O olhar ao passado, assim como o acolhimento às vivências dos dos usuários, familiares e trabalhadores confirmam que a proposta alienista de cura da loucura ou de contenção entre as paredes do manicômio é um paradigma defasado. Se temos como ideal uma sociedade sem manicômios, é fundamental o fortalecimento dos serviços pautados na oferta de cuidado à saúde mental no território, formando um circuito de atenção que não exclua ou isole os usuários da família, do trabalho e da comunidade. É fundamental que o acesso aos serviços seja garantido a todos que deles necessitam, inclusive no hospital geral, com a contrapartida da oferta de um cuidado qualificado e de caráter antimanicomial. As propostas das leis e portarias precisam ser defendidas e aplicadas para que os serviços possam ofertar vagas condizentes com a população a qual atendem. É necessário que os profissionais consigam atender às demandas dos usuários dos serviços e criar vínculos com o território em condições dignas de trabalho.

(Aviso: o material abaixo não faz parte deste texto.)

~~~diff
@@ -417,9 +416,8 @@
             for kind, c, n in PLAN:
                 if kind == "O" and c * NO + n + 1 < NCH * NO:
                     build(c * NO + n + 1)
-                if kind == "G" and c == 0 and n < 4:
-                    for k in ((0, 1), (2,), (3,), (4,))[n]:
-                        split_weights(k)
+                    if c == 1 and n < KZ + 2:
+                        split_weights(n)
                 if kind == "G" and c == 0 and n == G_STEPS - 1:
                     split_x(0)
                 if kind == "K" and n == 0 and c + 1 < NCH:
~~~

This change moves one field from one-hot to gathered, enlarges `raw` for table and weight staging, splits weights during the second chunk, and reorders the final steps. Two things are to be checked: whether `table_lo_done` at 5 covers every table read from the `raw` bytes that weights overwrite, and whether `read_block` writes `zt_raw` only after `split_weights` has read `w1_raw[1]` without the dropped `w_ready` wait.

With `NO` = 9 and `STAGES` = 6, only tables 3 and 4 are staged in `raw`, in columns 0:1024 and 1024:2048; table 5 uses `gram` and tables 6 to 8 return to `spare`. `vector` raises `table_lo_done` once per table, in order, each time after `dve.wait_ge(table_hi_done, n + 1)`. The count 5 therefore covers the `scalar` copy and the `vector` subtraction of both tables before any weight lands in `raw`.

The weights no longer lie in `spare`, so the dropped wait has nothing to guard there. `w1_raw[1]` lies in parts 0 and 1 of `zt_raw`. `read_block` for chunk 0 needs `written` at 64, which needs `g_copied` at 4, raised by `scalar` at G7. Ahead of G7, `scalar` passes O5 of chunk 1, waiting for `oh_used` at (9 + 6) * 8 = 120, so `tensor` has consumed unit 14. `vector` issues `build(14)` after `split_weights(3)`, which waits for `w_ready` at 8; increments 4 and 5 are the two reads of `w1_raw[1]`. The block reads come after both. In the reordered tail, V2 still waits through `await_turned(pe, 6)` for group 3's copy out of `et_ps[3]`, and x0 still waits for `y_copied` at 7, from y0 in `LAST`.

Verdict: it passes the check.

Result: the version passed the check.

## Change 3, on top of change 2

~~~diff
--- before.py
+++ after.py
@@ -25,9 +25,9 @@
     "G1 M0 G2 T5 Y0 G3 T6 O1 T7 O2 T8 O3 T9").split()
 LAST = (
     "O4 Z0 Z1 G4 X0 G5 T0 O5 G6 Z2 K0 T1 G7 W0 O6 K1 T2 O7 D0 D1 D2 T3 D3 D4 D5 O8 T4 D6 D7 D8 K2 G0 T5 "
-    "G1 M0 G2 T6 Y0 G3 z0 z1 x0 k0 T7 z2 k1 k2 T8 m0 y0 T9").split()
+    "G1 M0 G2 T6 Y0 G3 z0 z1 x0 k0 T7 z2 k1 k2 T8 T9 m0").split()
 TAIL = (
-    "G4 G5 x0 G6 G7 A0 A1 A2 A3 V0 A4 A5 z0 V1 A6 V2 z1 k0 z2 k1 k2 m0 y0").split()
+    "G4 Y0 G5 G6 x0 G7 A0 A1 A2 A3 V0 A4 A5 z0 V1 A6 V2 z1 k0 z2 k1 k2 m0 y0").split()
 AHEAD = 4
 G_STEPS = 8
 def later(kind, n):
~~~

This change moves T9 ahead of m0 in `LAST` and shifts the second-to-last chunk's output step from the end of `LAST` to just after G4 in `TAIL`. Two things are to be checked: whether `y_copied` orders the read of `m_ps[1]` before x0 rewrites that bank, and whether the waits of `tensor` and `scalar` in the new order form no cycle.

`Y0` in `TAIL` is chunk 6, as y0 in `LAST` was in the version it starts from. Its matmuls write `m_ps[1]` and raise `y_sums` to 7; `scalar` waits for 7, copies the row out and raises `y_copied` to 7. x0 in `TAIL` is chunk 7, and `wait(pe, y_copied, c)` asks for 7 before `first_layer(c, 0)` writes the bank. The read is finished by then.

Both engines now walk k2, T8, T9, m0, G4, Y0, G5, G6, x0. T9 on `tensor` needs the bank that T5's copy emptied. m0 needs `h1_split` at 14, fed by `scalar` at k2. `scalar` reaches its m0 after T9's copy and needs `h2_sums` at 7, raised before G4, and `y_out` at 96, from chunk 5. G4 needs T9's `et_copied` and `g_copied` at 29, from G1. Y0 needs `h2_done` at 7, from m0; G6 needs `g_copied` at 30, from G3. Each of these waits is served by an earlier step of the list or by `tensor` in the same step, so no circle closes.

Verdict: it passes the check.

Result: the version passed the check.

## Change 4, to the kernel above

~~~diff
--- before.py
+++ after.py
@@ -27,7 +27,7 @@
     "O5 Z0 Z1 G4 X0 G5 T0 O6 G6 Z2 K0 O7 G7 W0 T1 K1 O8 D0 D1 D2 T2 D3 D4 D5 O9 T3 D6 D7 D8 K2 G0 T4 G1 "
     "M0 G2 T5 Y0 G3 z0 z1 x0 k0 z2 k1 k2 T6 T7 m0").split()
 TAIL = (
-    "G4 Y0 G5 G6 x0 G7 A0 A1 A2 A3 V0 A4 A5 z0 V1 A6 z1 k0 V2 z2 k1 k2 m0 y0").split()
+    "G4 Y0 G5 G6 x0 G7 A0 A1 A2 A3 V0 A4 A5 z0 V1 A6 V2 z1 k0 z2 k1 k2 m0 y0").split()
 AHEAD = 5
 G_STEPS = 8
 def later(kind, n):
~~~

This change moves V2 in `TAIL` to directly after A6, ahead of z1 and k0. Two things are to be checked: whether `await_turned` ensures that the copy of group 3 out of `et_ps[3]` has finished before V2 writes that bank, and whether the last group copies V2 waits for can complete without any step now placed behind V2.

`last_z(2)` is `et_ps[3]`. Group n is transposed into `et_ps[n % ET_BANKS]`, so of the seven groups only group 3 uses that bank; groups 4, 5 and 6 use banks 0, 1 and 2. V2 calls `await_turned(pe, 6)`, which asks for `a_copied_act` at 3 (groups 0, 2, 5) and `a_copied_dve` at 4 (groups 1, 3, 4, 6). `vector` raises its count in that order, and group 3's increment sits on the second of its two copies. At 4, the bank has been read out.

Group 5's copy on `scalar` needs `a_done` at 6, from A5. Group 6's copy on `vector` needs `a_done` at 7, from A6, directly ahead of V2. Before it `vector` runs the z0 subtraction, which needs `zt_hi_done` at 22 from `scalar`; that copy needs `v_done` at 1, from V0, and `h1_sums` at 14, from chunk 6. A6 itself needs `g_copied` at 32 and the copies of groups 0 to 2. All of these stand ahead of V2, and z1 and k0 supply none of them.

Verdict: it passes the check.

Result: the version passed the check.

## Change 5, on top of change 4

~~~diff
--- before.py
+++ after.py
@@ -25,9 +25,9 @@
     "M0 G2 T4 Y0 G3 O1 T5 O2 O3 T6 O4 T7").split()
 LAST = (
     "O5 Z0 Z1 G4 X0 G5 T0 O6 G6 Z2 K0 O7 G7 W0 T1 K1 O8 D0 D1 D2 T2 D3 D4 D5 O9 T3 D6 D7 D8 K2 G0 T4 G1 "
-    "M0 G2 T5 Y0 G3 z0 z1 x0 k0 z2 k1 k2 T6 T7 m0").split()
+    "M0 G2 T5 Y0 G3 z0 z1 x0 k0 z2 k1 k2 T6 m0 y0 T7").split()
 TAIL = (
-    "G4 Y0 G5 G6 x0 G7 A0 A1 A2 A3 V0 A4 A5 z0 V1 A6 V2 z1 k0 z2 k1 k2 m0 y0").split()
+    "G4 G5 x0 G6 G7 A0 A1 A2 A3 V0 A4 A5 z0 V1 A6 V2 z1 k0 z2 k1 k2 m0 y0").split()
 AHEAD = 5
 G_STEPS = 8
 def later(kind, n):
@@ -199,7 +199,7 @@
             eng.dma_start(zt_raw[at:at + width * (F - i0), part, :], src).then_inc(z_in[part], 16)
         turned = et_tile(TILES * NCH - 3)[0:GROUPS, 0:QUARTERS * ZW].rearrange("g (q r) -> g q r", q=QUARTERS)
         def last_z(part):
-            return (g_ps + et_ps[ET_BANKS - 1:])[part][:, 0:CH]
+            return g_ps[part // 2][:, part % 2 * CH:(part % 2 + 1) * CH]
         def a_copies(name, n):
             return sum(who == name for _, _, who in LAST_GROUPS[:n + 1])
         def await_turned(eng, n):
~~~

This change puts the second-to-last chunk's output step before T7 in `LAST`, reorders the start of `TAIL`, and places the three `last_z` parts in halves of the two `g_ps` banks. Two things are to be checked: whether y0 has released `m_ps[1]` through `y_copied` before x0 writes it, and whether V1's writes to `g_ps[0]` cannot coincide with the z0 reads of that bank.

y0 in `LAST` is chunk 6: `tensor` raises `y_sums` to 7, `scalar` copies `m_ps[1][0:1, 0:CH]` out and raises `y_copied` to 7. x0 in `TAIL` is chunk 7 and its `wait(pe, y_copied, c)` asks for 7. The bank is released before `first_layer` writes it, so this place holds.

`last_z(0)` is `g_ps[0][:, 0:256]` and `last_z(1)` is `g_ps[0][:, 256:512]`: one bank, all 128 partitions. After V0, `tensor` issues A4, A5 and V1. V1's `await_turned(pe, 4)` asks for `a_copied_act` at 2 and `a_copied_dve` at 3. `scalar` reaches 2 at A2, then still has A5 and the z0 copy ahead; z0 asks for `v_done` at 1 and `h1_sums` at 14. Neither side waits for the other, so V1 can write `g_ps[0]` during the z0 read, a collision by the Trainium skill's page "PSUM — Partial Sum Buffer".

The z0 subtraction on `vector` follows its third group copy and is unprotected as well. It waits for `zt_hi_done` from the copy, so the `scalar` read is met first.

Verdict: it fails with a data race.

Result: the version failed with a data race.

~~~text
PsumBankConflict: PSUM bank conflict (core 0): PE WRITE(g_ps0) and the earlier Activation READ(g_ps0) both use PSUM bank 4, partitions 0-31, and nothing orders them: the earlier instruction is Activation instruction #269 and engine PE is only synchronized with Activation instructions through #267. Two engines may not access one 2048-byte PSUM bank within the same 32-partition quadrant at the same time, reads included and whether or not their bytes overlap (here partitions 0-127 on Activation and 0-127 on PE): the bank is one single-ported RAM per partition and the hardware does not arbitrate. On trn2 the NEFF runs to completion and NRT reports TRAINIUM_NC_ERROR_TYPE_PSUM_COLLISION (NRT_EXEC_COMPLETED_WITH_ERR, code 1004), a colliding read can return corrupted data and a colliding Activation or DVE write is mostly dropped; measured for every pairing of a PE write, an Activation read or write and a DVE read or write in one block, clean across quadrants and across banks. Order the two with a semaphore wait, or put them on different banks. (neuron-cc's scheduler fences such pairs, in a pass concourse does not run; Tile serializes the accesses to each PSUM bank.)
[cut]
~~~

Além do desenvolvimento de programas de formação continuada aos profissionais de saúde, previstos pela legislação, é de grande importância que a própria relação que esses profissionais constroem com a loucura seja questionada, retificada e transformada. Pois, se o treinamento diz do desenvolvimento de técnica profissional, a formação trata do próprio posicionamento que os profissionais estabelecem com a diferença e quais são as formas de relação que eles conseguem construir com os usuários dos serviços. Assim, não basta somente a proposição de leis e portarias e o aumento de vagas nos serviços voltados à saúde mental. Aqui reafirmamos a responsabilidade dos profissionais de saúde mental e de toda sociedade na defesa da reforma psiquiátrica brasileira, considerando que o campo está e sempre esteve em disputa. É fundamental mudarmos a forma com que a nossa sociedade se relaciona com a loucura, para que a diferença seja acolhida com respeito e humanidade em todos os lugares.